LISTED RECORDS:
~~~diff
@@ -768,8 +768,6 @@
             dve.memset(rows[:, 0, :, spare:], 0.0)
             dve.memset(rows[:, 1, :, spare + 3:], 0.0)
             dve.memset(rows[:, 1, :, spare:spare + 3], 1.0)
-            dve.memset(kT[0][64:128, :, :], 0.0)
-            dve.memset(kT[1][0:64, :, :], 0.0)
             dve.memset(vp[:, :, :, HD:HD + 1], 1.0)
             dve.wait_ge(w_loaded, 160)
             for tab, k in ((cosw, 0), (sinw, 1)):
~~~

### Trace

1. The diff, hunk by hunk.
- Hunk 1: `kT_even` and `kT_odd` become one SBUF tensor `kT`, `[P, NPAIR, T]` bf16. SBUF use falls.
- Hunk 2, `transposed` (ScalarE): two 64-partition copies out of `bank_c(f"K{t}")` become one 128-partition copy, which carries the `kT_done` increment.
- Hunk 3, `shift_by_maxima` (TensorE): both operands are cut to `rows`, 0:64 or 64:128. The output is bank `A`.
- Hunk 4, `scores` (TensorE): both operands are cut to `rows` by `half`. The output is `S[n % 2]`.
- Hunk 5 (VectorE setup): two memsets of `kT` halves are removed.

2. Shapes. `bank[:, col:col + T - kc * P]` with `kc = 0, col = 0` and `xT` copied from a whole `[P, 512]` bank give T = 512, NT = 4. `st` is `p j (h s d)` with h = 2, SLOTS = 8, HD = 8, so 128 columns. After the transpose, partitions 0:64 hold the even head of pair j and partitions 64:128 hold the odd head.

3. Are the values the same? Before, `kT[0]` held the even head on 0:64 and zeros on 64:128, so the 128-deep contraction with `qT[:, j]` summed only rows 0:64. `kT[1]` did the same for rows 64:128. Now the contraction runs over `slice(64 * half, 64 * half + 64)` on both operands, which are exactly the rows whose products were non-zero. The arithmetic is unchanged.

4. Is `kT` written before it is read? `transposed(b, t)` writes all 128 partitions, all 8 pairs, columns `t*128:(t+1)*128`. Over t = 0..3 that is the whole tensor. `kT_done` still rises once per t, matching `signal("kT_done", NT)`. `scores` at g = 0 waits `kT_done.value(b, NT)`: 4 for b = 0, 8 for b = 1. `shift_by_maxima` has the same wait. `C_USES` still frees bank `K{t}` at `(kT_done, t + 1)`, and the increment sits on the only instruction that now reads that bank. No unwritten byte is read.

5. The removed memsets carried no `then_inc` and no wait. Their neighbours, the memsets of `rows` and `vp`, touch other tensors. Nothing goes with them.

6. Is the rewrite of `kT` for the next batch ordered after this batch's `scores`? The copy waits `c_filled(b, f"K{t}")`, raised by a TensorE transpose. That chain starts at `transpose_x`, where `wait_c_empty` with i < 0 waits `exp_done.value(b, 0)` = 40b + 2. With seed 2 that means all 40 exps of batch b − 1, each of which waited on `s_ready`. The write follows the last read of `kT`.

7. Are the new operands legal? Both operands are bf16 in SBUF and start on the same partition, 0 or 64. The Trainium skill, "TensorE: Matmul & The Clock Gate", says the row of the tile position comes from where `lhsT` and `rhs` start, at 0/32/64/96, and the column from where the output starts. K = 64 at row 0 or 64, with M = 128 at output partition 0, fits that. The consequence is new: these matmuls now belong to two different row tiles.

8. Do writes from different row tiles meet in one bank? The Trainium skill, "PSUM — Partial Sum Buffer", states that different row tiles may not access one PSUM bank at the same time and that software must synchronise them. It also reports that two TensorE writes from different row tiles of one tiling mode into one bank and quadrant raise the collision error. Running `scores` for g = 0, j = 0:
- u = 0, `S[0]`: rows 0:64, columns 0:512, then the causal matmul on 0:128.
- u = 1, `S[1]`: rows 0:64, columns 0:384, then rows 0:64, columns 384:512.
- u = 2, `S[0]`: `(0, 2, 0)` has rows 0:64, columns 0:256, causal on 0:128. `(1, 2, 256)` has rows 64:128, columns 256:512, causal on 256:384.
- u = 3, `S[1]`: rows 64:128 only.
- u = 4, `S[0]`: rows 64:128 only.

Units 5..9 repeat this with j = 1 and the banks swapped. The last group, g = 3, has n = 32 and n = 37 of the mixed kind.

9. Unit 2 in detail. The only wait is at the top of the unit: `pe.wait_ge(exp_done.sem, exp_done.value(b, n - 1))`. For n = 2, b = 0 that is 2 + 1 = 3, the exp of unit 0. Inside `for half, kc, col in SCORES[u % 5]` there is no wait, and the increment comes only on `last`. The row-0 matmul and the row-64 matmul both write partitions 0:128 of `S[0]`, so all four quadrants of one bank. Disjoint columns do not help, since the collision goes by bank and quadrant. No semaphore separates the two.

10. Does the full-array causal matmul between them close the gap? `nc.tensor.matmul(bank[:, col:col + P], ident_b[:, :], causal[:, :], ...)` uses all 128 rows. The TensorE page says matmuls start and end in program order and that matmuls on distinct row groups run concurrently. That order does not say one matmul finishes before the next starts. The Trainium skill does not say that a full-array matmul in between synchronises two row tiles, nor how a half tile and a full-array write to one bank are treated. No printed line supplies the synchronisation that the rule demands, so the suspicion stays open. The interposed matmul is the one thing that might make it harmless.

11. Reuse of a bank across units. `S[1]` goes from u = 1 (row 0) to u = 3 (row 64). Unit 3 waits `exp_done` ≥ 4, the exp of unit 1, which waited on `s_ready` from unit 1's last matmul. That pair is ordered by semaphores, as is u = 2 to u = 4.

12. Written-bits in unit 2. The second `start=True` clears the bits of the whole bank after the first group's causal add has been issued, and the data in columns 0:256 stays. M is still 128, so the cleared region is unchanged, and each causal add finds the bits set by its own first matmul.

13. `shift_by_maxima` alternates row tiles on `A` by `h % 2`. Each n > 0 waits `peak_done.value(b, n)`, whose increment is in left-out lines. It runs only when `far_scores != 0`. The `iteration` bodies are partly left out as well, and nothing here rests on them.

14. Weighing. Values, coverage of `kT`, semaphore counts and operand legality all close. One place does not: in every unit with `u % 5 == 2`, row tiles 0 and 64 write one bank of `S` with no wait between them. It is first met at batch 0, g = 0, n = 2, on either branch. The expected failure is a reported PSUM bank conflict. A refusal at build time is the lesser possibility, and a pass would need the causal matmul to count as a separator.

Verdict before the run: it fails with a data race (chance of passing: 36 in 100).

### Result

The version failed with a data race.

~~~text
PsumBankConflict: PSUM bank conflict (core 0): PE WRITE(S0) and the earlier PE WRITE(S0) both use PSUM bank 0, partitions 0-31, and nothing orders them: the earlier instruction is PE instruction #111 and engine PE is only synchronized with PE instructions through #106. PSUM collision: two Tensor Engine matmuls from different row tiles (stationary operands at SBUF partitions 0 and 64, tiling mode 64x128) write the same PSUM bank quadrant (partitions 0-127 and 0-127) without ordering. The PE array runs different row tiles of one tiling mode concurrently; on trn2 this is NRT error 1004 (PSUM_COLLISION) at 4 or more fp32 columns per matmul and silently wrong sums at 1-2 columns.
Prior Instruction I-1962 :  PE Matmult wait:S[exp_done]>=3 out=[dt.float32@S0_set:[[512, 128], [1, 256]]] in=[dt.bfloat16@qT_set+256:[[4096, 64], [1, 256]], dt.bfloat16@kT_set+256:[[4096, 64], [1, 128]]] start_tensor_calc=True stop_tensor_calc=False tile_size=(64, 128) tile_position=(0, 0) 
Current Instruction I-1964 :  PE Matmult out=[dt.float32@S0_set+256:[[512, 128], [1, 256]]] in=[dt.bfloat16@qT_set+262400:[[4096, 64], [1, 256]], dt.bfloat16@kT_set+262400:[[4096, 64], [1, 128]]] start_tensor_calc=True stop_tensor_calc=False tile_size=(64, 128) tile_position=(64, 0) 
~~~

WHAT YOU NEED TO DO: Type out the entries again, word for word.

EXERCISE SOLUTION:
~~~diff
@@ -768,8 +768,6 @@
             dve.memset(rows[:, 0, :, spare:], 0.0)
             dve.memset(rows[:, 1, :, spare + 3:], 0.0)
             dve.memset(rows[:, 1, :, spare:spare + 3], 1.0)
-            dve.memset(kT[0][64:128, :, :], 0.0)
-            dve.memset(kT[1][0:64, :, :], 0.0)
             dve.memset(vp[:, :, :, HD:HD + 1], 1.0)
             dve.wait_ge(w_loaded, 160)
             for tab, k in ((cosw, 0), (sinw, 1)):
~~~

### Trace

1. The diff, hunk by hunk.
- Hunk 1: `kT_even` and `kT_odd` become one SBUF tensor `kT`, `[P, NPAIR, T]` bf16. SBUF use falls.
- Hunk 2, `transposed` (ScalarE): two 64-partition copies out of `bank_c(f"K{t}")` become one 128-partition copy, which carries the `kT_done` increment.
- Hunk 3, `shift_by_maxima` (TensorE): both operands are cut to `rows`, 0:64 or 64:128. The output is bank `A`.
- Hunk 4, `scores` (TensorE): both operands are cut to `rows` by `half`. The output is `S[n % 2]`.
- Hunk 5 (VectorE setup): two memsets of `kT` halves are removed.

2. Shapes. `bank[:, col:col + T - kc * P]` with `kc = 0, col = 0` and `xT` copied from a whole `[P, 512]` bank give T = 512, NT = 4. `st` is `p j (h s d)` with h = 2, SLOTS = 8, HD = 8, so 128 columns. After the transpose, partitions 0:64 hold the even head of pair j and partitions 64:128 hold the odd head.

3. Are the values the same? Before, `kT[0]` held the even head on 0:64 and zeros on 64:128, so the 128-deep contraction with `qT[:, j]` summed only rows 0:64. `kT[1]` did the same for rows 64:128. Now the contraction runs over `slice(64 * half, 64 * half + 64)` on both operands, which are exactly the rows whose products were non-zero. The arithmetic is unchanged.

4. Is `kT` written before it is read? `transposed(b, t)` writes all 128 partitions, all 8 pairs, columns `t*128:(t+1)*128`. Over t = 0..3 that is the whole tensor. `kT_done` still rises once per t, matching `signal("kT_done", NT)`. `scores` at g = 0 waits `kT_done.value(b, NT)`: 4 for b = 0, 8 for b = 1. `shift_by_maxima` has the same wait. `C_USES` still frees bank `K{t}` at `(kT_done, t + 1)`, and the increment sits on the only instruction that now reads that bank. No unwritten byte is read.

5. The removed memsets carried no `then_inc` and no wait. Their neighbours, the memsets of `rows` and `vp`, touch other tensors. Nothing goes with them.

6. Is the rewrite of `kT` for the next batch ordered after this batch's `scores`? The copy waits `c_filled(b, f"K{t}")`, raised by a TensorE transpose. That chain starts at `transpose_x`, where `wait_c_empty` with i < 0 waits `exp_done.value(b, 0)` = 40b + 2. With seed 2 that means all 40 exps of batch b − 1, each of which waited on `s_ready`. The write follows the last read of `kT`.

7. Are the new operands legal? Both operands are bf16 in SBUF and start on the same partition, 0 or 64. The Trainium skill, "TensorE: Matmul & The Clock Gate", says the row of the tile position comes from where `lhsT` and `rhs` start, at 0/32/64/96, and the column from where the output starts. K = 64 at row 0 or 64, with M = 128 at output partition 0, fits that. The consequence is new: these matmuls now belong to two different row tiles.

8. Do writes from different row tiles meet in one bank? The Trainium skill, "PSUM — Partial Sum Buffer", states that different row tiles may not access one PSUM bank at the same time and that software must synchronise them. It also reports that two TensorE writes from different row tiles of one tiling mode into one bank and quadrant raise the collision error. Running `scores` for g = 0, j = 0:
- u = 0, `S[0]`: rows 0:64, columns 0:512, then the causal matmul on 0:128.
- u = 1, `S[1]`: rows 0:64, columns 0:384, then rows 0:64, columns 384:512.
- u = 2, `S[0]`: `(0, 2, 0)` has rows 0:64, columns 0:256, causal on 0:128. `(1, 2, 256)` has rows 64:128, columns 256:512, causal on 256:384.
- u = 3, `S[1]`: rows 64:128 only.
- u = 4, `S[0]`: rows 64:128 only.

Units 5..9 repeat this with j = 1 and the banks swapped. The last group, g = 3, has n = 32 and n = 37 of the mixed kind.

9. Unit 2 in detail. The only wait is at the top of the unit: `pe.wait_ge(exp_done.sem, exp_done.value(b, n - 1))`. For n = 2, b = 0 that is 2 + 1 = 3, the exp of unit 0. Inside `for half, kc, col in SCORES[u % 5]` there is no wait, and the increment comes only on `last`. The row-0 matmul and the row-64 matmul both write partitions 0:128 of `S[0]`, so all four quadrants of one bank. Disjoint columns do not help, since the collision goes by bank and quadrant. No semaphore separates the two.

10. Does the full-array causal matmul between them close the gap? `nc.tensor.matmul(bank[:, col:col + P], ident_b[:, :], causal[:, :], ...)` uses all 128 rows. The TensorE page says matmuls start and end in program order and that matmuls on distinct row groups run concurrently. That order does not say one matmul finishes before the next starts. The Trainium skill does not say that a full-array matmul in between synchronises two row tiles, nor how a half tile and a full-array write to one bank are treated. No printed line supplies the synchronisation that the rule demands, so the suspicion stays open. The interposed matmul is the one thing that might make it harmless.

11. Reuse of a bank across units. `S[1]` goes from u = 1 (row 0) to u = 3 (row 64). Unit 3 waits `exp_done` ≥ 4, the exp of unit 1, which waited on `s_ready` from unit 1's last matmul. That pair is ordered by semaphores, as is u = 2 to u = 4.

12. Written-bits in unit 2. The second `start=True` clears the bits of the whole bank after the first group's causal add has been issued, and the data in columns 0:256 stays. M is still 128, so the cleared region is unchanged, and each causal add finds the bits set by its own first matmul.

13. `shift_by_maxima` alternates row tiles on `A` by `h % 2`. Each n > 0 waits `peak_done.value(b, n)`, whose increment is in left-out lines. It runs only when `far_scores != 0`. The `iteration` bodies are partly left out as well, and nothing here rests on them.

14. Weighing. Values, coverage of `kT`, semaphore counts and operand legality all close. One place does not: in every unit with `u % 5 == 2`, row tiles 0 and 64 write one bank of `S` with no wait between them. It is first met at batch 0, g = 0, n = 2, on either branch. The expected failure is a reported PSUM bank conflict. A refusal at build time is the lesser possibility, and a pass would need the causal matmul to count as a separator.

Verdict before the run: it fails with a data race (chance of passing: 36 in 100).

### Result

The version failed with a data race.

~~~text
PsumBankConflict: PSUM bank conflict (core 0): PE WRITE(S0) and the earlier PE WRITE(S0) both use PSUM bank 0, partitions 0-31, and nothing orders them: the earlier instruction is PE instruction #111 and engine PE is only synchronized with PE instructions through #106. PSUM collision: two Tensor Engine matmuls from different row tiles (stationary operands at SBUF partitions 0 and 64, tiling mode 64x128) write the same PSUM bank quadrant (partitions 0-127 and 0-127) without ordering. The PE array runs different row tiles of one tiling mode concurrently; on trn2 this is NRT error 1004 (PSUM_COLLISION) at 4 or more fp32 columns per matmul and silently wrong sums at 1-2 columns.
Prior Instruction I-1962 :  PE Matmult wait:S[exp_done]>=3 out=[dt.float32@S0_set:[[512, 128], [1, 256]]] in=[dt.bfloat16@qT_set+256:[[4096, 64], [1, 256]], dt.bfloat16@kT_set+256:[[4096, 64], [1, 128]]] start_tensor_calc=True stop_tensor_calc=False tile_size=(64, 128) tile_position=(0, 0) 
Current Instruction I-1964 :  PE Matmult out=[dt.float32@S0_set+256:[[512, 128], [1, 256]]] in=[dt.bfloat16@qT_set+262400:[[4096, 64], [1, 256]], dt.bfloat16@kT_set+262400:[[4096, 64], [1, 128]]] start_tensor_calc=True stop_tensor_calc=False tile_size=(64, 128) tile_position=(64, 0) 
~~~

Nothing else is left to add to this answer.